STAR TREK: THE MANGA: SHINSEI/SHINSEI
“Side Effects” by Chris Dows and Makoto Nakatsuka
“Anything but Alone” by Joshua Ortega and Gregory Giovanni Johnson
“’Til Death by Mike W. Barr and Jeong Mo Yang
“Oban” by Jim Alexander and Michael Shelfer
“Orphans” by Rob Tokar and EJ Su
To celebrate the 40th Anniversary of the venerable, much-loved television series, “Star Trek,” which debuted Friday, September 8, 1996 on NBC, TOKYOPOP and CBS Studios, Inc. joined forces to produce Star Trek: the manga – Shinsei/Shinsei. I have to gush and say that this is one of my favorite American-produced manga, and these are to date the best Star Trek comics I’ve read.

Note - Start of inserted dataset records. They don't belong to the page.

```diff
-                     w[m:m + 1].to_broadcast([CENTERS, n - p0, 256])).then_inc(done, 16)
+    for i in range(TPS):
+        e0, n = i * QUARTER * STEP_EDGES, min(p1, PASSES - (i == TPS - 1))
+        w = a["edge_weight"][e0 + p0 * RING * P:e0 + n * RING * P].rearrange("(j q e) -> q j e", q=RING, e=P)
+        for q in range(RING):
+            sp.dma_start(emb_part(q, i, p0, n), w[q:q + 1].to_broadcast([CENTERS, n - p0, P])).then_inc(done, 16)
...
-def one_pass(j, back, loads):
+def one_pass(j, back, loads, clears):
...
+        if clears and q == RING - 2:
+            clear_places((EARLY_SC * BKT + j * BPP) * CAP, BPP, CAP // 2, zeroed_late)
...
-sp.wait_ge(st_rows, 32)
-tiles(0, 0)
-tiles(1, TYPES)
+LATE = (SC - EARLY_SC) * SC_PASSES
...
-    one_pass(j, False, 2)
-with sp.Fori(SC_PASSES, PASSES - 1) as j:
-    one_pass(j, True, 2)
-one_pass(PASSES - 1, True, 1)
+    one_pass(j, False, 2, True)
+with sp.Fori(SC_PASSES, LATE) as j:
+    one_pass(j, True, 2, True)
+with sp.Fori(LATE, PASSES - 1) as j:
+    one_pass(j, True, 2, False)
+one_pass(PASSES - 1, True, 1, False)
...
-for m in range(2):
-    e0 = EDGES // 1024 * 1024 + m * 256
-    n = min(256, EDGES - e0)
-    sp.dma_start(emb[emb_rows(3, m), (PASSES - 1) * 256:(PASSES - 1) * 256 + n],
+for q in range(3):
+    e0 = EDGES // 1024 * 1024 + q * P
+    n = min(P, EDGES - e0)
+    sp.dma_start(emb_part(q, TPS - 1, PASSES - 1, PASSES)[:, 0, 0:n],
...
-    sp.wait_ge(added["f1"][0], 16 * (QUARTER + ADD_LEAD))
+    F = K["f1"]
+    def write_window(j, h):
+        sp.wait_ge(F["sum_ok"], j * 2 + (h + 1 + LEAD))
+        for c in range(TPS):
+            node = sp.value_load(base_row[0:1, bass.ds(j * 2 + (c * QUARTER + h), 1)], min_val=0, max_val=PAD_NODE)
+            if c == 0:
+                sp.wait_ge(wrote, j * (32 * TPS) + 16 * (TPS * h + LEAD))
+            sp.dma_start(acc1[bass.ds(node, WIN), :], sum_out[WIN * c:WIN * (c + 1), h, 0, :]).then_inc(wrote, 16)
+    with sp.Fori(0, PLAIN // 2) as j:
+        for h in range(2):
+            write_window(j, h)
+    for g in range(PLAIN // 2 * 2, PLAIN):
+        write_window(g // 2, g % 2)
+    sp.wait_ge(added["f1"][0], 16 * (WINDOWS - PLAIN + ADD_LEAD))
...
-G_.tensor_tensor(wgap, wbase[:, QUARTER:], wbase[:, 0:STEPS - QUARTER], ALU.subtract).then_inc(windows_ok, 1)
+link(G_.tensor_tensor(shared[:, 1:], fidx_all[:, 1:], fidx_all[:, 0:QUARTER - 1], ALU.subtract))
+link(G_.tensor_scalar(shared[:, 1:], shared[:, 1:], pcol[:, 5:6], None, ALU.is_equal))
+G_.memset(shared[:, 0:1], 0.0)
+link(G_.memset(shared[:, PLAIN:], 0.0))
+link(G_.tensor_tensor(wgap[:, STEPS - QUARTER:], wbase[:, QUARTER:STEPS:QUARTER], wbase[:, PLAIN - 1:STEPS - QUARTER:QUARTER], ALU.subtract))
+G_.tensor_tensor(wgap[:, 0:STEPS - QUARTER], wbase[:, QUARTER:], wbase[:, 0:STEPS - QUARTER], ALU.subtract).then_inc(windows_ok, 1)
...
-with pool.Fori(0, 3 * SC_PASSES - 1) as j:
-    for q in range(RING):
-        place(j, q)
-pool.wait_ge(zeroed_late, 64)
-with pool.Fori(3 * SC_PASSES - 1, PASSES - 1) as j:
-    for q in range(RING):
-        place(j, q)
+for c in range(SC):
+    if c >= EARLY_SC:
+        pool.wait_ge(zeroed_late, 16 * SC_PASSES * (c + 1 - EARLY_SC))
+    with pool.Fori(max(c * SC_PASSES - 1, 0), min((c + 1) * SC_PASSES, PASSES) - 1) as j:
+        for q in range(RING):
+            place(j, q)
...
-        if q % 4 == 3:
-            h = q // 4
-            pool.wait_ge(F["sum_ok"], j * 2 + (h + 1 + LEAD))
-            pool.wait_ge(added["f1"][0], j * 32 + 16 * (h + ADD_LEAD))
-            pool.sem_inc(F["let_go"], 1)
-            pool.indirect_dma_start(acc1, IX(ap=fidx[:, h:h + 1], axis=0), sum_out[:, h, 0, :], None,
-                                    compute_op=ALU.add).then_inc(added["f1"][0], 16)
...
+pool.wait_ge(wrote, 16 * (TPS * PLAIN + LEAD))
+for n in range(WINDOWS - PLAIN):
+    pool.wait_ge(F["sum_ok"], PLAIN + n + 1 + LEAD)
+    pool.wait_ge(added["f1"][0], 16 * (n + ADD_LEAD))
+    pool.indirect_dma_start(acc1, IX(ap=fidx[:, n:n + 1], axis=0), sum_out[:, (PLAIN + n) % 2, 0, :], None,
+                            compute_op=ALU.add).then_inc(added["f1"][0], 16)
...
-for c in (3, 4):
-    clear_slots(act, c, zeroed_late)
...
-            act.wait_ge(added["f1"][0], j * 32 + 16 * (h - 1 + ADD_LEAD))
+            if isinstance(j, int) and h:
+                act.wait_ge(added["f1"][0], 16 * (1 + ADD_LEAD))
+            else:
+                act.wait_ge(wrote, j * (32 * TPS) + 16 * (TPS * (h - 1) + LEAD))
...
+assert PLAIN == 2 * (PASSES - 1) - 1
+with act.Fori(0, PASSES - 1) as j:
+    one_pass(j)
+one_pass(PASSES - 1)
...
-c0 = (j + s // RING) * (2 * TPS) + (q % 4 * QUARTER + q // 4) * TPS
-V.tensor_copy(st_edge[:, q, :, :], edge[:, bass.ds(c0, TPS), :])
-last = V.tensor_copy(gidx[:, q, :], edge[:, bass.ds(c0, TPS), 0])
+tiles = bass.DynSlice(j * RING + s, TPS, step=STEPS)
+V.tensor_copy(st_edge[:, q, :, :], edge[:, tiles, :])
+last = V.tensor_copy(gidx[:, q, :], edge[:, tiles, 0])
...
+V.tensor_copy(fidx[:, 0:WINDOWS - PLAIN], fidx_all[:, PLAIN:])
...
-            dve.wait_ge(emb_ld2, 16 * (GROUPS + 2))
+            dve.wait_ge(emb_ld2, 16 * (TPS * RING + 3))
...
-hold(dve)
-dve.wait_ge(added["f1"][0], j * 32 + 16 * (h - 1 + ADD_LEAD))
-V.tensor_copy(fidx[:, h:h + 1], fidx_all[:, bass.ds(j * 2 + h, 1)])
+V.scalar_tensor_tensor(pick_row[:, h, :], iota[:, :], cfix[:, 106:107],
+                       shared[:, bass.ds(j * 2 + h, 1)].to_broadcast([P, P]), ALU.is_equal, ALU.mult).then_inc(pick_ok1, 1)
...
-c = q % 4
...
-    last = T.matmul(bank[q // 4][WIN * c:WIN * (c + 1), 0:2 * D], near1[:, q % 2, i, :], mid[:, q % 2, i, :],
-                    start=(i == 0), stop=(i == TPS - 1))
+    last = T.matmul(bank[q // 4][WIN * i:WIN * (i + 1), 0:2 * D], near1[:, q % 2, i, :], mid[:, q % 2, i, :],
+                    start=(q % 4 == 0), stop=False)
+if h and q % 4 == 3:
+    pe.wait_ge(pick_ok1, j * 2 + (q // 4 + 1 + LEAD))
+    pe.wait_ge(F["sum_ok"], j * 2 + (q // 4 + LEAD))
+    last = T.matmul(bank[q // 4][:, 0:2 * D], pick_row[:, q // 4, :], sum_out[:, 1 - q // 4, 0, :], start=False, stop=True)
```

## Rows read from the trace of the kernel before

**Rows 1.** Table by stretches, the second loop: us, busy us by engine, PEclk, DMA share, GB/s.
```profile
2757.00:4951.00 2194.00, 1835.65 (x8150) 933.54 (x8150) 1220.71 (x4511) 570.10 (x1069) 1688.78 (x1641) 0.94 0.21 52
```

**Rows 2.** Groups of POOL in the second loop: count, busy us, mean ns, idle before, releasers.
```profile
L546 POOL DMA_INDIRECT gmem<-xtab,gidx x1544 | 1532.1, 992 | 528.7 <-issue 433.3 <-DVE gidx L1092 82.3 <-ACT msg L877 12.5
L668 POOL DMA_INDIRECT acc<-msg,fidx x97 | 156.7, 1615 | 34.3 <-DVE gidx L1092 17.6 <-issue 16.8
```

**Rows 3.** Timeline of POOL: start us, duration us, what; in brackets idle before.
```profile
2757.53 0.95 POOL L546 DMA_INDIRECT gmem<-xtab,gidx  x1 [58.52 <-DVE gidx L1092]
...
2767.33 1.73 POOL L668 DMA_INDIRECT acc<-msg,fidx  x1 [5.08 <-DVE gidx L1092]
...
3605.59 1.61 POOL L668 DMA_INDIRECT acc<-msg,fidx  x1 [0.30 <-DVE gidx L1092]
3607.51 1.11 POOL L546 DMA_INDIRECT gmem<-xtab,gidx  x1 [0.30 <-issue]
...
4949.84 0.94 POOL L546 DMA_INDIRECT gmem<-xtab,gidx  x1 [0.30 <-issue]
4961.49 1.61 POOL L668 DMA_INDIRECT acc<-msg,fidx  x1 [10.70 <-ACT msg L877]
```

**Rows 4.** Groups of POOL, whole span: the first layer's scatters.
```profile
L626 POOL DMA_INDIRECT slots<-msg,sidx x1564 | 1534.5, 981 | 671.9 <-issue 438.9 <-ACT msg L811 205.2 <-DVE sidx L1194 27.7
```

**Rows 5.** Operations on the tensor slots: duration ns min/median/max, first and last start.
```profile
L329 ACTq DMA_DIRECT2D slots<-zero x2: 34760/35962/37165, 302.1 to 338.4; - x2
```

Star Trek: the manga is an anthology of five stories, all of them set in the universe of what fans now refer to as Star Trek: The Original Series or ST: TOS. Each story captures the essence and feel of the original episodes, even the one in which east meets west – Star Trek meets mech, Rob Tokar and EJ Su’s “Orphans.” The art in this volume is in the style of either anime or manga, especially the opening tale, Chris Dow and Makoto Nakatsuka’s “Side Effects.” Some of Nakatsuka’s tech and machinery looks like it hopped over from Akira, in this tale of theoretical physics and sentient beings used as lab rats.

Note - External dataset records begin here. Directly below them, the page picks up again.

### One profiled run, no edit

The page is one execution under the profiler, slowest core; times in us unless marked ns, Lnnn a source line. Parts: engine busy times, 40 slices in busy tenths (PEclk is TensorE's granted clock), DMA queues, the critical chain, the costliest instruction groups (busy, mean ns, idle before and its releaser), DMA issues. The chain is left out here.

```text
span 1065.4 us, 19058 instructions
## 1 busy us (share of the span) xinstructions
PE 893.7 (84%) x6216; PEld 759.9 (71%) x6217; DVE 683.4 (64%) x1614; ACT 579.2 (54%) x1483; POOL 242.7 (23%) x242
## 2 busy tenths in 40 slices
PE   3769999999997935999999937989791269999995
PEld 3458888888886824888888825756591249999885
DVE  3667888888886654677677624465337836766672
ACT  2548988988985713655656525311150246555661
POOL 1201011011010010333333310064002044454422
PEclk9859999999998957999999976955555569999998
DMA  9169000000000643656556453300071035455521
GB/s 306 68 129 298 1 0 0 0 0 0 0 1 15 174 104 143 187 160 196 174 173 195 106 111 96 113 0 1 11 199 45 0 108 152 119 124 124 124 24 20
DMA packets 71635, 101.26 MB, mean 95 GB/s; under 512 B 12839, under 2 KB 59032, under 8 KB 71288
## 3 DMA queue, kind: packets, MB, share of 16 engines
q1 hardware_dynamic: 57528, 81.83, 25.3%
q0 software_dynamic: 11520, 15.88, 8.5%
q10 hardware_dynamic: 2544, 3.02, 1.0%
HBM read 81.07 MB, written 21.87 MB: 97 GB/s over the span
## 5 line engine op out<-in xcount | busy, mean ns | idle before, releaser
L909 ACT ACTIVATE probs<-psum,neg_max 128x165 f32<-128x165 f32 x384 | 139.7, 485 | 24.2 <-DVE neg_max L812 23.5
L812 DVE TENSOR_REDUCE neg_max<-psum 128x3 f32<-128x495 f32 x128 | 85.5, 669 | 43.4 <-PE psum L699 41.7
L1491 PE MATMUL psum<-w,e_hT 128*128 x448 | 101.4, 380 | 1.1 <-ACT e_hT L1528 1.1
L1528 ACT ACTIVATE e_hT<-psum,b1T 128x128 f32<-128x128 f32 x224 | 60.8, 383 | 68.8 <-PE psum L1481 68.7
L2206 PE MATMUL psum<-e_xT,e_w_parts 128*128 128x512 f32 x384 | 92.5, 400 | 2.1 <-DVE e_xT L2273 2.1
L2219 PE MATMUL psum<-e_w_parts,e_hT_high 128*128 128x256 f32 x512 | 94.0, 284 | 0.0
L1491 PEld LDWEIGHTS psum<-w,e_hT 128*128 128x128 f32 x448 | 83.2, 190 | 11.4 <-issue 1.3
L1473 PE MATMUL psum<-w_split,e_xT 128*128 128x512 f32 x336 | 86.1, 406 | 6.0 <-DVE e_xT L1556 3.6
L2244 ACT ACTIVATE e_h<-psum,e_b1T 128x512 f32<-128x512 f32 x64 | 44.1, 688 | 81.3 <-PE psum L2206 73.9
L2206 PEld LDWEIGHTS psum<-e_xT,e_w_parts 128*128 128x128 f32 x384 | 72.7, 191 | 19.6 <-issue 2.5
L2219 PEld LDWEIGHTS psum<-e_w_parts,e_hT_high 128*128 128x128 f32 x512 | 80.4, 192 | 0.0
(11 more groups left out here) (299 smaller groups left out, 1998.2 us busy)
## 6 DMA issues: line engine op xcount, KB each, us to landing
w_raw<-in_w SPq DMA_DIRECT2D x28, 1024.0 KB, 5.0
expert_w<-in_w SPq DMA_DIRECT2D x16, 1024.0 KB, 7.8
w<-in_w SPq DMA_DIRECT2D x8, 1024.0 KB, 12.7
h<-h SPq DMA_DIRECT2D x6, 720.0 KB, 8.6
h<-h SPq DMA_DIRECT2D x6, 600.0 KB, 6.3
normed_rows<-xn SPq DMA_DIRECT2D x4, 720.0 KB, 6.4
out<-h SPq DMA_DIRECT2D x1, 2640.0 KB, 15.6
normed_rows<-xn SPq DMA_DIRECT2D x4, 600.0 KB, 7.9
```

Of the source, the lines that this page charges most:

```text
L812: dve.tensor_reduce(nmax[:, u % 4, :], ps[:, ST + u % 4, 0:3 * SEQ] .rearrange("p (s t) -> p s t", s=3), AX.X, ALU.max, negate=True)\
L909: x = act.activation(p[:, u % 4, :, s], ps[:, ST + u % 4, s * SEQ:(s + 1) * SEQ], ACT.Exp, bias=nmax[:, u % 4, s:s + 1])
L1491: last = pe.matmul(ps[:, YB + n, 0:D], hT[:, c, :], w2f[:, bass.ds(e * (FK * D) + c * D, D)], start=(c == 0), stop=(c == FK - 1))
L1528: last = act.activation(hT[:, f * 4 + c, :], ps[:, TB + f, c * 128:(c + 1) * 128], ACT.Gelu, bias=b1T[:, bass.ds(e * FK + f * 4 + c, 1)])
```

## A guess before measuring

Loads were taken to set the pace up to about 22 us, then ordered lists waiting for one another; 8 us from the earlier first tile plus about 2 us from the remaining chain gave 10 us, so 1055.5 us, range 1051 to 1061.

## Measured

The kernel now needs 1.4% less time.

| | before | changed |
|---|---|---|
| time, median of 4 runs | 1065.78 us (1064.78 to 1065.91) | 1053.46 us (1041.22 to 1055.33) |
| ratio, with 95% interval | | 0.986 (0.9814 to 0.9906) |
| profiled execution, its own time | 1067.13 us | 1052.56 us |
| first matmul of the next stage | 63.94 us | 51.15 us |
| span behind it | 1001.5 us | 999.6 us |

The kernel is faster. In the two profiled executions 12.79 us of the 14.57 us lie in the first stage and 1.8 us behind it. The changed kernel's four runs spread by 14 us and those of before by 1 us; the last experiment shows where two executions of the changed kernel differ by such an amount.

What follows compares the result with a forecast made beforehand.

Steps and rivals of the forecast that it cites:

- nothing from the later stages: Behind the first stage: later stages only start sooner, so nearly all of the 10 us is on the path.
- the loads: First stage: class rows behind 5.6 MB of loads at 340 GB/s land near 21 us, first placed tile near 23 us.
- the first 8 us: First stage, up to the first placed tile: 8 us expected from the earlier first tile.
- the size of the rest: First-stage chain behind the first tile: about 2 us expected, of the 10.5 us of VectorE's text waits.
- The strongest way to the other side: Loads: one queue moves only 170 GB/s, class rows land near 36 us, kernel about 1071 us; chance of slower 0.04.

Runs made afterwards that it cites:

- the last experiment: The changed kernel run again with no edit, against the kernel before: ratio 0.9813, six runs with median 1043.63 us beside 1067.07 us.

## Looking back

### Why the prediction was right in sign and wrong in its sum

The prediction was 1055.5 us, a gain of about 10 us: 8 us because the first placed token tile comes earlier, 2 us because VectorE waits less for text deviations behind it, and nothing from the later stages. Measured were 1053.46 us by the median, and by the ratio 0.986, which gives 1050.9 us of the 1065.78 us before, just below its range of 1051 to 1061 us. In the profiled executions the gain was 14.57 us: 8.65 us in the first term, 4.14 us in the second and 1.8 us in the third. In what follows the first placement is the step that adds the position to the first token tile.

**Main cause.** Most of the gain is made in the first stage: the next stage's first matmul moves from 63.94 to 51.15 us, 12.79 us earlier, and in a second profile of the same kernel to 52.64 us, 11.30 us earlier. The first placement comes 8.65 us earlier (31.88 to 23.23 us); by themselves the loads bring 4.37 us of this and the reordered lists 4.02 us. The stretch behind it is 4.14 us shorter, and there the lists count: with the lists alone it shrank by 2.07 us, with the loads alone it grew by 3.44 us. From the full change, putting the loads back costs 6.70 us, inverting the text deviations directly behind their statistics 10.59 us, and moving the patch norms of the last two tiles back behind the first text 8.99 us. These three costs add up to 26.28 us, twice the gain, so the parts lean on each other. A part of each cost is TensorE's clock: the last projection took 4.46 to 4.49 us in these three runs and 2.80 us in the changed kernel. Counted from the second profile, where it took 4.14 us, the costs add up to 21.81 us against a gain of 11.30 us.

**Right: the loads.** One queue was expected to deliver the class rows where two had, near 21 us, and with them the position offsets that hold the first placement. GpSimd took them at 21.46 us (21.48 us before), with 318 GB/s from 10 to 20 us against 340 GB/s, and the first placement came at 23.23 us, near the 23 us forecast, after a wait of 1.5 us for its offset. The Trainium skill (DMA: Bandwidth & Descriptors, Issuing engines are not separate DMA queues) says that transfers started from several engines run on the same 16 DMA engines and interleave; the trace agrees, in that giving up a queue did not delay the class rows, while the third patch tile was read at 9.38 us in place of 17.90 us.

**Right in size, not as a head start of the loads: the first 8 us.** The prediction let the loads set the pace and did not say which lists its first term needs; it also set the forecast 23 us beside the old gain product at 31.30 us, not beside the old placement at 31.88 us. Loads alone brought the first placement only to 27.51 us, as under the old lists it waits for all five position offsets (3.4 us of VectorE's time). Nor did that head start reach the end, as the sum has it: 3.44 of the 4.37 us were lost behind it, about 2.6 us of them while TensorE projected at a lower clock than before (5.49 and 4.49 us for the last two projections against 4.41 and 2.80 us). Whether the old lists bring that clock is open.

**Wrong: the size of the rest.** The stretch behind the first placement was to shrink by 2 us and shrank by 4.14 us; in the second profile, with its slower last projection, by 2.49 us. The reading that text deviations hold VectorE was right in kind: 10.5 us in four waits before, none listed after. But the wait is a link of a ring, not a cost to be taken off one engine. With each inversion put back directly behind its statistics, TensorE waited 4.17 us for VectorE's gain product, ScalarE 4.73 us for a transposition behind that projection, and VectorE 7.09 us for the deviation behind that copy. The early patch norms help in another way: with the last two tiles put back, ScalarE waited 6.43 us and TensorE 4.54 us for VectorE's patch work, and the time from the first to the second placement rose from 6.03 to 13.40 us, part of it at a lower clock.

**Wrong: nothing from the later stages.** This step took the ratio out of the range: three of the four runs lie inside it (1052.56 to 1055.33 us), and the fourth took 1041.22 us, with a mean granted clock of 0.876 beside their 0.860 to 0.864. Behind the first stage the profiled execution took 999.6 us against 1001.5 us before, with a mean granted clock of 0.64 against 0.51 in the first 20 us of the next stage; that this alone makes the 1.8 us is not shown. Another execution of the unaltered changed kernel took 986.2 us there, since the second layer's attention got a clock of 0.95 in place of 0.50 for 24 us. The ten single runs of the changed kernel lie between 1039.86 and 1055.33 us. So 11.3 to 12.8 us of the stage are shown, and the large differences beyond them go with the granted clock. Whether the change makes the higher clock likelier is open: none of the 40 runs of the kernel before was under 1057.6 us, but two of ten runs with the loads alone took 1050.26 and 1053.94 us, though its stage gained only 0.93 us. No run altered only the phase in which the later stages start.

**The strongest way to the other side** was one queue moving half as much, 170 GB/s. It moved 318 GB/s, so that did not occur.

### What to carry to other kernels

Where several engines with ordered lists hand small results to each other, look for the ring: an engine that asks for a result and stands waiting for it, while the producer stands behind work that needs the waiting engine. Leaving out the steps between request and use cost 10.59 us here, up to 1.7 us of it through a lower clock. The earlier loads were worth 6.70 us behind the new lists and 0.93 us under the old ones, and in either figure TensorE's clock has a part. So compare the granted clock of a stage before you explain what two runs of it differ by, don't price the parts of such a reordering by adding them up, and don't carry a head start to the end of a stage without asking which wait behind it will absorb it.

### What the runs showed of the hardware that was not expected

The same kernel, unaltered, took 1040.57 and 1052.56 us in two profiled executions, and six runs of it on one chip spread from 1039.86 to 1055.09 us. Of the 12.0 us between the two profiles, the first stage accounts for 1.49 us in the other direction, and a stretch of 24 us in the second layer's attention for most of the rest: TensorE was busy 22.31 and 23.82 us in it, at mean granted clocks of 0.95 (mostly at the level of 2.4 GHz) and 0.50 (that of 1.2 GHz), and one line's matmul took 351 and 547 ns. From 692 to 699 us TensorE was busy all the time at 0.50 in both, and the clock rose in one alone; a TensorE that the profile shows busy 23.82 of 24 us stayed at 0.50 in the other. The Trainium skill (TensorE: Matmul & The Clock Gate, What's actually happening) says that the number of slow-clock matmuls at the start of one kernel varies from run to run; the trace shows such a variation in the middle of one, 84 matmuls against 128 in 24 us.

The anthology’s fourth tale, Jim Alexander and Michael Shelfer’s “Oban,” about a genetically created pet used as a stealth doomsday weapon, couldn’t have been an episode of the original series because the kind of SFX needed weren’t available (except maybe puppetry or stop-motion), but it would have made a good episode of the old Star Trek animated series. As a bonus, Star Trek: the manga includes an excerpt from the forthcoming Star Trek prose anthology book, Constellations, a story by Dayton Ward and Kevin Dilmore entitled “First, Do No Harm.” All in all, this is good stuff – good enough to be a must have in the collection of any Star Trek reader.